Exercise aim - Which lines run from the line with "Verdict before the" through the line with "line 2417, in forward: attn3(nc, g, I)" in the entries below? Print them exactly, both ends included, and nothing more.

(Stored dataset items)
--*--
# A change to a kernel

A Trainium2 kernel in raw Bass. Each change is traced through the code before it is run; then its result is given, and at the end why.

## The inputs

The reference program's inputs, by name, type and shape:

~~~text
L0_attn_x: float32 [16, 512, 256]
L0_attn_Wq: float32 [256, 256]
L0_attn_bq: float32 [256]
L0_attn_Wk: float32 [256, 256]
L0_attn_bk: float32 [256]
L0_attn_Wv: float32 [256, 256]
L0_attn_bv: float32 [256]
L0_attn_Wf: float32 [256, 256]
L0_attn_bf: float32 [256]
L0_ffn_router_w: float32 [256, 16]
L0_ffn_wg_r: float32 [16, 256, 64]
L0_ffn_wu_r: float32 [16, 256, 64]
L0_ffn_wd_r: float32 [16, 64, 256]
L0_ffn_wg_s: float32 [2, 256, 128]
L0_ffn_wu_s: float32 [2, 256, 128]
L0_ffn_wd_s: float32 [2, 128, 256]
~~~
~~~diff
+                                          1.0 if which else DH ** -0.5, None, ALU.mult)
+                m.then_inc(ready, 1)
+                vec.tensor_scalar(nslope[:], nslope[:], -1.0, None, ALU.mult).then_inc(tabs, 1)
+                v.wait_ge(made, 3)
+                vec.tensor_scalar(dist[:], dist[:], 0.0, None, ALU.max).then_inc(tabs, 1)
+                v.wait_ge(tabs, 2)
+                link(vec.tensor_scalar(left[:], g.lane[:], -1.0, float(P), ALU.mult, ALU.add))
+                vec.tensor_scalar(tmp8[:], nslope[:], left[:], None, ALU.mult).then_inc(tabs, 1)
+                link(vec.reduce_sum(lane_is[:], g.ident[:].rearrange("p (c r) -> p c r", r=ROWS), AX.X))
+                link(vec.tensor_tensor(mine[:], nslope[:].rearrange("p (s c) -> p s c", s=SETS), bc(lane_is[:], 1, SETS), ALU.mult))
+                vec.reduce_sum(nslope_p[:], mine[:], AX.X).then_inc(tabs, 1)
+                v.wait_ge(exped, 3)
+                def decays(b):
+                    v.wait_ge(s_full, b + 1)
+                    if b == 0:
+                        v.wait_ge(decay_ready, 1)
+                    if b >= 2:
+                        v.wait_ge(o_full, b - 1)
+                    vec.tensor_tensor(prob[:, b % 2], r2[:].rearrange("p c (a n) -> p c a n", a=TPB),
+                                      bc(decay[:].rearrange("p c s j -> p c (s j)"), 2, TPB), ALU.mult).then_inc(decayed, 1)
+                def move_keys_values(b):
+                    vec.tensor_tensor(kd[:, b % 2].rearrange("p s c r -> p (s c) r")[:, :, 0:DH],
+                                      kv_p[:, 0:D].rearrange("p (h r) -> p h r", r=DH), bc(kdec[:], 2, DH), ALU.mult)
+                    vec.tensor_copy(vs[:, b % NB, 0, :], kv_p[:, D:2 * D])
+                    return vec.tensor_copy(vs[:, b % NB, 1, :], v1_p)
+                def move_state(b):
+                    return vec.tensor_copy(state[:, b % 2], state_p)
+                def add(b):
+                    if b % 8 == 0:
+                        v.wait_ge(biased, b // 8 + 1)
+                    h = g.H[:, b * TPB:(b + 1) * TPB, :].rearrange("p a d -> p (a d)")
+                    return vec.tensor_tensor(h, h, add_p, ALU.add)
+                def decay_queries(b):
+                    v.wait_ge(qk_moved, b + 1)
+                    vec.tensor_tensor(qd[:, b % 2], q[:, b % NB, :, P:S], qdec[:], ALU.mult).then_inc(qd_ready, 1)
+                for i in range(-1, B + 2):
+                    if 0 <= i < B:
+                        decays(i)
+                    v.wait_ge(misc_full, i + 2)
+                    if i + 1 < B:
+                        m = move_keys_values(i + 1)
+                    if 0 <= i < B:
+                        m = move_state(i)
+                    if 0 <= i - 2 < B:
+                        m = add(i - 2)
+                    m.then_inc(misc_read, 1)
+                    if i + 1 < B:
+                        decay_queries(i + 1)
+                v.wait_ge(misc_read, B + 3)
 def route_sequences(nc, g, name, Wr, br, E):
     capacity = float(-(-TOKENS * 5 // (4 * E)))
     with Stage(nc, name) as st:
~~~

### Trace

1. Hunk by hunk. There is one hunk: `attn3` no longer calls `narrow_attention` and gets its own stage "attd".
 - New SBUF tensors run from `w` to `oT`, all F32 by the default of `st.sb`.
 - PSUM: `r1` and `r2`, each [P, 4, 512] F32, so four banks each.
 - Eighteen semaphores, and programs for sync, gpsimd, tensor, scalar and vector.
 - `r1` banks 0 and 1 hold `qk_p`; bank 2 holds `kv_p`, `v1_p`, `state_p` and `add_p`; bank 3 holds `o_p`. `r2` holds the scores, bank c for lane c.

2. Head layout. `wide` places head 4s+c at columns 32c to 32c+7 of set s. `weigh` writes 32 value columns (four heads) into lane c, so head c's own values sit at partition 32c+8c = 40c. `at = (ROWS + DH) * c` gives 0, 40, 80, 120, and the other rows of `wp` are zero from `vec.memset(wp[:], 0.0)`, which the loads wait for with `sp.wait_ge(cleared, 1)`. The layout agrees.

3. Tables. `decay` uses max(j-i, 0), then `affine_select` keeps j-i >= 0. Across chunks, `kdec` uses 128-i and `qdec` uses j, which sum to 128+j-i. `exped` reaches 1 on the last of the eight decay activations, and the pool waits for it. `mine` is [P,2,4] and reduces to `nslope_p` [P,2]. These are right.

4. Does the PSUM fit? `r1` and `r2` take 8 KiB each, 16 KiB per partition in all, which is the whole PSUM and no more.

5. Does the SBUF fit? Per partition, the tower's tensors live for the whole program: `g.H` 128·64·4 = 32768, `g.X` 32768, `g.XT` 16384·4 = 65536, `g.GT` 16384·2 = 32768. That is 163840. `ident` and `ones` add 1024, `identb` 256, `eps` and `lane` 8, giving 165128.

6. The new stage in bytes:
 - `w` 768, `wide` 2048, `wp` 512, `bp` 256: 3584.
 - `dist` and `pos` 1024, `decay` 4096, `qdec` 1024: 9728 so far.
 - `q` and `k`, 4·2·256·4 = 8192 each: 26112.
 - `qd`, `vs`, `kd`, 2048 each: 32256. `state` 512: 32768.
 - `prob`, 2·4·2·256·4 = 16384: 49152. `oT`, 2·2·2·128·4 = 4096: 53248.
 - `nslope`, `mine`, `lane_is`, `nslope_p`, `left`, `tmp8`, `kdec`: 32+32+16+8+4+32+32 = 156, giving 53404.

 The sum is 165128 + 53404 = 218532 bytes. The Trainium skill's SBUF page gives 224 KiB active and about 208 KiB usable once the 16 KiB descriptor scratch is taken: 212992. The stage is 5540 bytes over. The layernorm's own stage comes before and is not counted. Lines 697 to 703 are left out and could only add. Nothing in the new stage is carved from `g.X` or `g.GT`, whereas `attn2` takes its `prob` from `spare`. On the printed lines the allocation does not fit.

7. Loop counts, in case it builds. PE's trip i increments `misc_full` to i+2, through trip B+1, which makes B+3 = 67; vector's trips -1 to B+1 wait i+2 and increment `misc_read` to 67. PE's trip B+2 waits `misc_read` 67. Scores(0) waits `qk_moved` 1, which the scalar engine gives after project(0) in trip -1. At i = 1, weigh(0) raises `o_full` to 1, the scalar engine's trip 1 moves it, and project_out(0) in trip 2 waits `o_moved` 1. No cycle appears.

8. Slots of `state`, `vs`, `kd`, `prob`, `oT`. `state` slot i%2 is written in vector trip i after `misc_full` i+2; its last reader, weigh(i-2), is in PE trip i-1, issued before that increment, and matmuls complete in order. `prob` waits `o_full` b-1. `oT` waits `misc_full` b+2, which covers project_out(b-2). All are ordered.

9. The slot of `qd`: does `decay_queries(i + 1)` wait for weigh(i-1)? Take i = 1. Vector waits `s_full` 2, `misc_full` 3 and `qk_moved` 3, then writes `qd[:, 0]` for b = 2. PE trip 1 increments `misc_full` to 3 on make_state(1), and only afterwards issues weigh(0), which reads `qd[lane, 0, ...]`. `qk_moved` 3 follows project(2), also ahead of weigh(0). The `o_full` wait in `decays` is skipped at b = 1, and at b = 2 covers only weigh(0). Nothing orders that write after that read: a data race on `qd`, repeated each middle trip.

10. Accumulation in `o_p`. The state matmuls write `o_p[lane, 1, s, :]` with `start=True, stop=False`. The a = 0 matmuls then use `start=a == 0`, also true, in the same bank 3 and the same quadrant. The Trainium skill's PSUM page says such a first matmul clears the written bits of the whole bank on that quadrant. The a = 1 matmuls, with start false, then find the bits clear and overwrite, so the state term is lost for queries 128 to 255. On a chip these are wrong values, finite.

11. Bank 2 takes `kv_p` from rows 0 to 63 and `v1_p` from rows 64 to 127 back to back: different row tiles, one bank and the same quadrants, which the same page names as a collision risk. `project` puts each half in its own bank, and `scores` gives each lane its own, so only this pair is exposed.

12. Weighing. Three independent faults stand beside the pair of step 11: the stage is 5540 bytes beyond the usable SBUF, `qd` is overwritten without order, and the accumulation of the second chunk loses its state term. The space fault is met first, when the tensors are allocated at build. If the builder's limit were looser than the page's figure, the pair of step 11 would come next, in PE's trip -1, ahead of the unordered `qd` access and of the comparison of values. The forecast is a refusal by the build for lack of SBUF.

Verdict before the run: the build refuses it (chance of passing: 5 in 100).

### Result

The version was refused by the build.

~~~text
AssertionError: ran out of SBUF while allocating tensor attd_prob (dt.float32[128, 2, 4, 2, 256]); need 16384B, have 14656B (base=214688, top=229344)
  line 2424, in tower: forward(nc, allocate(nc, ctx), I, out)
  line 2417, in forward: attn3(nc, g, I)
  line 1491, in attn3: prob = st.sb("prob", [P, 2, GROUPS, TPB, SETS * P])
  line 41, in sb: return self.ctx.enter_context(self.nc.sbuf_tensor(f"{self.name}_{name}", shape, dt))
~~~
--*--
Solution to the exercise -
Verdict before the run: the build refuses it (chance of passing: 5 in 100).

### Result

The version was refused by the build.

~~~text
AssertionError: ran out of SBUF while allocating tensor attd_prob (dt.float32[128, 2, 4, 2, 256]); need 16384B, have 14656B (base=214688, top=229344)
  line 2424, in tower: forward(nc, allocate(nc, ctx), I, out)
  line 2417, in forward: attn3(nc, g, I)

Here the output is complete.